● **DATA IN THIS EXERCISE**
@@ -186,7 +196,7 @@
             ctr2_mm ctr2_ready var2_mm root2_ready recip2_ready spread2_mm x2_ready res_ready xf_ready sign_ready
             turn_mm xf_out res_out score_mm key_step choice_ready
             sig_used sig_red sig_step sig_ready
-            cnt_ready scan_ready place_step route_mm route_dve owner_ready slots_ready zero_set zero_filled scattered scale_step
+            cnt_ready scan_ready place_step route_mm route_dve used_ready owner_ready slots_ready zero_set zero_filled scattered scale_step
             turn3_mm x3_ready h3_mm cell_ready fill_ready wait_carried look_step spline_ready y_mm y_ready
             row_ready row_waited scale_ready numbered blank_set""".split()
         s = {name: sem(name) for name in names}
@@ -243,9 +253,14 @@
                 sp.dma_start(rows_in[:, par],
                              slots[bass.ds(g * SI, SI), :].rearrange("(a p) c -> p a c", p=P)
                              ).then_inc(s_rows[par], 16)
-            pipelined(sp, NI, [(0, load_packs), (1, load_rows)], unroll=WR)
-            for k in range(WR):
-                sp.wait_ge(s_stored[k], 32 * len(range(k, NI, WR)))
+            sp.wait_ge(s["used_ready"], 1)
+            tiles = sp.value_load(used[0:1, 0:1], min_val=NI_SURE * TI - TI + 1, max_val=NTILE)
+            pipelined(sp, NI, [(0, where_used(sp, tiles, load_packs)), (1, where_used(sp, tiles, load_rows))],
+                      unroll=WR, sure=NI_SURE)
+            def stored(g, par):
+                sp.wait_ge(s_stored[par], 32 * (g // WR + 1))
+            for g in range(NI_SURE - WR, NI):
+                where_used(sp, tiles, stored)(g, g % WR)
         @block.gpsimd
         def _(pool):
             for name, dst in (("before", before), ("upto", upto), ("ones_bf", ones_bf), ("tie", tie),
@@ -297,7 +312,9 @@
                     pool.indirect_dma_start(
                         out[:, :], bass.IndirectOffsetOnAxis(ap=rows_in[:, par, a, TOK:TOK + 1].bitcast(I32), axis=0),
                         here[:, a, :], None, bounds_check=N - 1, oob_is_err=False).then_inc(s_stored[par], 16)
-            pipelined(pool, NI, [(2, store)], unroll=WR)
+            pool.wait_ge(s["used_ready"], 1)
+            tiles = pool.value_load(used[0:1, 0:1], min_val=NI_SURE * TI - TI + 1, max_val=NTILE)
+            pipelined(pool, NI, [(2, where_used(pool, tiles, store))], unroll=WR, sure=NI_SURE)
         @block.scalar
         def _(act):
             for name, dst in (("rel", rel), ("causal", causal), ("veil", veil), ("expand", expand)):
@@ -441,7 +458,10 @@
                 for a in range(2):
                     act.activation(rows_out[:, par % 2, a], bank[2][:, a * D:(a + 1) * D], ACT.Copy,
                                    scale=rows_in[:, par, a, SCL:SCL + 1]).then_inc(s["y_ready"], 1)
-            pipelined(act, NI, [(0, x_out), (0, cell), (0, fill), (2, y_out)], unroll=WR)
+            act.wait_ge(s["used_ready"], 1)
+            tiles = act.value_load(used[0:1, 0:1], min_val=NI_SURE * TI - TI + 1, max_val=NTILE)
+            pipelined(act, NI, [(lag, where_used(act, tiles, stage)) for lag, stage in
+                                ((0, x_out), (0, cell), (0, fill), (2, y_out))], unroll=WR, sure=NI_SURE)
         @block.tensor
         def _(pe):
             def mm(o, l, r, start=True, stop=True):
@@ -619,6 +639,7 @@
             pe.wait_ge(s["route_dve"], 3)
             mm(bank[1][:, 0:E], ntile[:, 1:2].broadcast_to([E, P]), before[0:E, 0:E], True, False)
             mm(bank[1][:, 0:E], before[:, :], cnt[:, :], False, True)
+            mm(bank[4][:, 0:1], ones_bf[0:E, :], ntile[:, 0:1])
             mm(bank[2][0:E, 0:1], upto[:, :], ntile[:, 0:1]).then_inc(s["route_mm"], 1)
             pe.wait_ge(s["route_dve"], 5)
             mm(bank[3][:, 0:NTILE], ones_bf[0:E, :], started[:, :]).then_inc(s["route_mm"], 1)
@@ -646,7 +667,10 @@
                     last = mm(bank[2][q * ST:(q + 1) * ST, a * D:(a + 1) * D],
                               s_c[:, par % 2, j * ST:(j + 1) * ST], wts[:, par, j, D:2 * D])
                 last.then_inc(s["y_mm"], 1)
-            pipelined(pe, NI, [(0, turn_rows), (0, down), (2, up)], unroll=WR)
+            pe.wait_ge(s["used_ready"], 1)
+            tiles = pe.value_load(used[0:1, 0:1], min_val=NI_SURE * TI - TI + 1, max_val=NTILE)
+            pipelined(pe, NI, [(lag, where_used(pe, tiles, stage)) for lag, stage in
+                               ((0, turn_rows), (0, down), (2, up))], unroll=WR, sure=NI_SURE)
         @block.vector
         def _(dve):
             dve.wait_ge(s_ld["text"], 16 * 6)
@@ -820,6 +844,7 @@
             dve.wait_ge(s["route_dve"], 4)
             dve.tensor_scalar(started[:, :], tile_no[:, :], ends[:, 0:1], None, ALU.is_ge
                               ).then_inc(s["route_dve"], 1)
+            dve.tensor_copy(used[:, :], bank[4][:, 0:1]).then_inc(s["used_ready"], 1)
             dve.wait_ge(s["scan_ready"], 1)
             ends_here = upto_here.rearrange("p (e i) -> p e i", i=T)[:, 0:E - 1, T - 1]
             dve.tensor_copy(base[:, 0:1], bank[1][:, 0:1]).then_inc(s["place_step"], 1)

● **WORK INSTRUCTION**
Which lines contain "True"? Copy each of them from the listing.

● **ANSWER SPACE**
             def mm(o, l, r, start=True, stop=True):
             mm(bank[1][:, 0:E], ntile[:, 1:2].broadcast_to([E, P]), before[0:E, 0:E], True, False)
             mm(bank[1][:, 0:E], before[:, :], cnt[:, :], False, True)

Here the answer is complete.